University of Virginia Library


107

Upon Birth and Infancy.

1

Birth is a kind of Resurrection;
For Man is buried ere he be brought forth.
Th'membrane that veiles the tender Embrion
Is first its winding sheet, then swadling cloath.
Death ushers in mans life, so that the wombe
Is both his genethliack Inne and Tombe.

2

Birth is a kind of Goal delivery.
A Prisoner ere he knowes what's to be free
Man is.

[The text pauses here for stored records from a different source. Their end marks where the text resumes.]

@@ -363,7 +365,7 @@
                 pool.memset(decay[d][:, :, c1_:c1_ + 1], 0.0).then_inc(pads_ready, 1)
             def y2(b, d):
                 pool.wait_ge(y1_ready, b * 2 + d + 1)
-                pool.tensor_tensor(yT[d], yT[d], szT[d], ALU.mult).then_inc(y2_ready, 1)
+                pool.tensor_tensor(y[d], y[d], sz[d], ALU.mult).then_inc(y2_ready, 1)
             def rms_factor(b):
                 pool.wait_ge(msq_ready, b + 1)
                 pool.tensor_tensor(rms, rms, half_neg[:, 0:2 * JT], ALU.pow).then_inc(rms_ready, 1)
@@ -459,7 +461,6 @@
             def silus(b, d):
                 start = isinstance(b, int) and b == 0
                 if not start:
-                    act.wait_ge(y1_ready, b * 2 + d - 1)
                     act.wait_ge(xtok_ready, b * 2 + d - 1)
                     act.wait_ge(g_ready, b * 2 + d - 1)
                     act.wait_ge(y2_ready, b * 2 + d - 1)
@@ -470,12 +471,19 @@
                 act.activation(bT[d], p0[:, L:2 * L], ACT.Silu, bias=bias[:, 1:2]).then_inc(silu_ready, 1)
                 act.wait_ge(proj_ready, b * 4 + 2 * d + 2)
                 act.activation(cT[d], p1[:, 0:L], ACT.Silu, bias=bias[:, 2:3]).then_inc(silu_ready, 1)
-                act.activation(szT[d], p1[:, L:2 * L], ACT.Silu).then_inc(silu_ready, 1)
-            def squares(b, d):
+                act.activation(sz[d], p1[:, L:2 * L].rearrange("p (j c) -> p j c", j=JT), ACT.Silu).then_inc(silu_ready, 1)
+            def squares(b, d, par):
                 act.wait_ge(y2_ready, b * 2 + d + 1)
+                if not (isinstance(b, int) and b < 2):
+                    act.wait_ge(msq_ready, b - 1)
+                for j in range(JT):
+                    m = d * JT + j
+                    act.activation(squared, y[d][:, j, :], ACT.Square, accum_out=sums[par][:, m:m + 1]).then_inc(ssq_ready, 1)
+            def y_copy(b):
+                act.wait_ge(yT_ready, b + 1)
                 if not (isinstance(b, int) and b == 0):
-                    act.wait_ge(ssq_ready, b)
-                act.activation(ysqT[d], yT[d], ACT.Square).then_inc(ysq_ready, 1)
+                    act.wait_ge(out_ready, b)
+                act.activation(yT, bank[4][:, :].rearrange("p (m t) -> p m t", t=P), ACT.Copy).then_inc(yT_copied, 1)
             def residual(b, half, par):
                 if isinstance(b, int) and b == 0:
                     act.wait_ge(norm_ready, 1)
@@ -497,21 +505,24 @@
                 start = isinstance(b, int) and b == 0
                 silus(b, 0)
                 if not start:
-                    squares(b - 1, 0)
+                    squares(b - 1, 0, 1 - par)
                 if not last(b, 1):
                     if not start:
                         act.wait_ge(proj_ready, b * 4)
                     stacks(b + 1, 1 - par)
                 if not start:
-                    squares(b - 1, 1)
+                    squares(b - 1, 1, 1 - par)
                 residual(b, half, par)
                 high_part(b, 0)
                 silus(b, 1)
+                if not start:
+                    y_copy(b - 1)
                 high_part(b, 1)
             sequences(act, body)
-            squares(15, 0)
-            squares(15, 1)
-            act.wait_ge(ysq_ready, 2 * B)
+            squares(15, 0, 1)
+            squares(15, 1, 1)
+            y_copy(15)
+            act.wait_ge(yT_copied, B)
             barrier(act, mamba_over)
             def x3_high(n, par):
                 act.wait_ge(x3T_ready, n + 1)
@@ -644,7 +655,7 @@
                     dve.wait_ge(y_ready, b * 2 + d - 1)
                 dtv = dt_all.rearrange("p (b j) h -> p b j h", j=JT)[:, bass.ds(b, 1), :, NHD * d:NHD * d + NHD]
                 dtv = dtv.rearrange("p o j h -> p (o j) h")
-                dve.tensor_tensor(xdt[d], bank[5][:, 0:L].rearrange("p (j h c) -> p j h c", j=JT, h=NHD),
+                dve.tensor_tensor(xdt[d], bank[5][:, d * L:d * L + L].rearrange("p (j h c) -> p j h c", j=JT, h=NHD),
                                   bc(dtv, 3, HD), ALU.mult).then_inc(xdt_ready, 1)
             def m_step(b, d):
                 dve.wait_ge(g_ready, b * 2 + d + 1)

Thrice three Moneths doth he cloystered lie
In a maturnall Dungeon, after, he
Lives halfe in nights; whom Lucine forth doth let
Leaves not his darknesse, but exchanges it.

108

3

Gods Commissary Nature doth bestow
The inborn Principalls and Physicall
Dictates of Reason on him, this yee don't know.
And thus alone he proves he's rationall,
He wailes with cries which no salt teares do want
The Ignorance of which he's Ignorant.

4

His lives twilight, or dawning of the Day
In this same wheel or circular is spent,
He sucks, sleeps, cries, Tria sunt omnia.
As if he deem'd Death gain, Life punishment.
He's quiet but sleeping when in jeast he dies,
But when he wakes, and finds he lives, he cries.

5

He is beholding to (though he's by Birth
The Monarch of the whole creation)
Brute Animalls and hospitable earth
Both for his vestments and nutrition.
Being cloath'd he's lull'd asleep by his own cry,
So, ere he 'gins to live, he learns to die.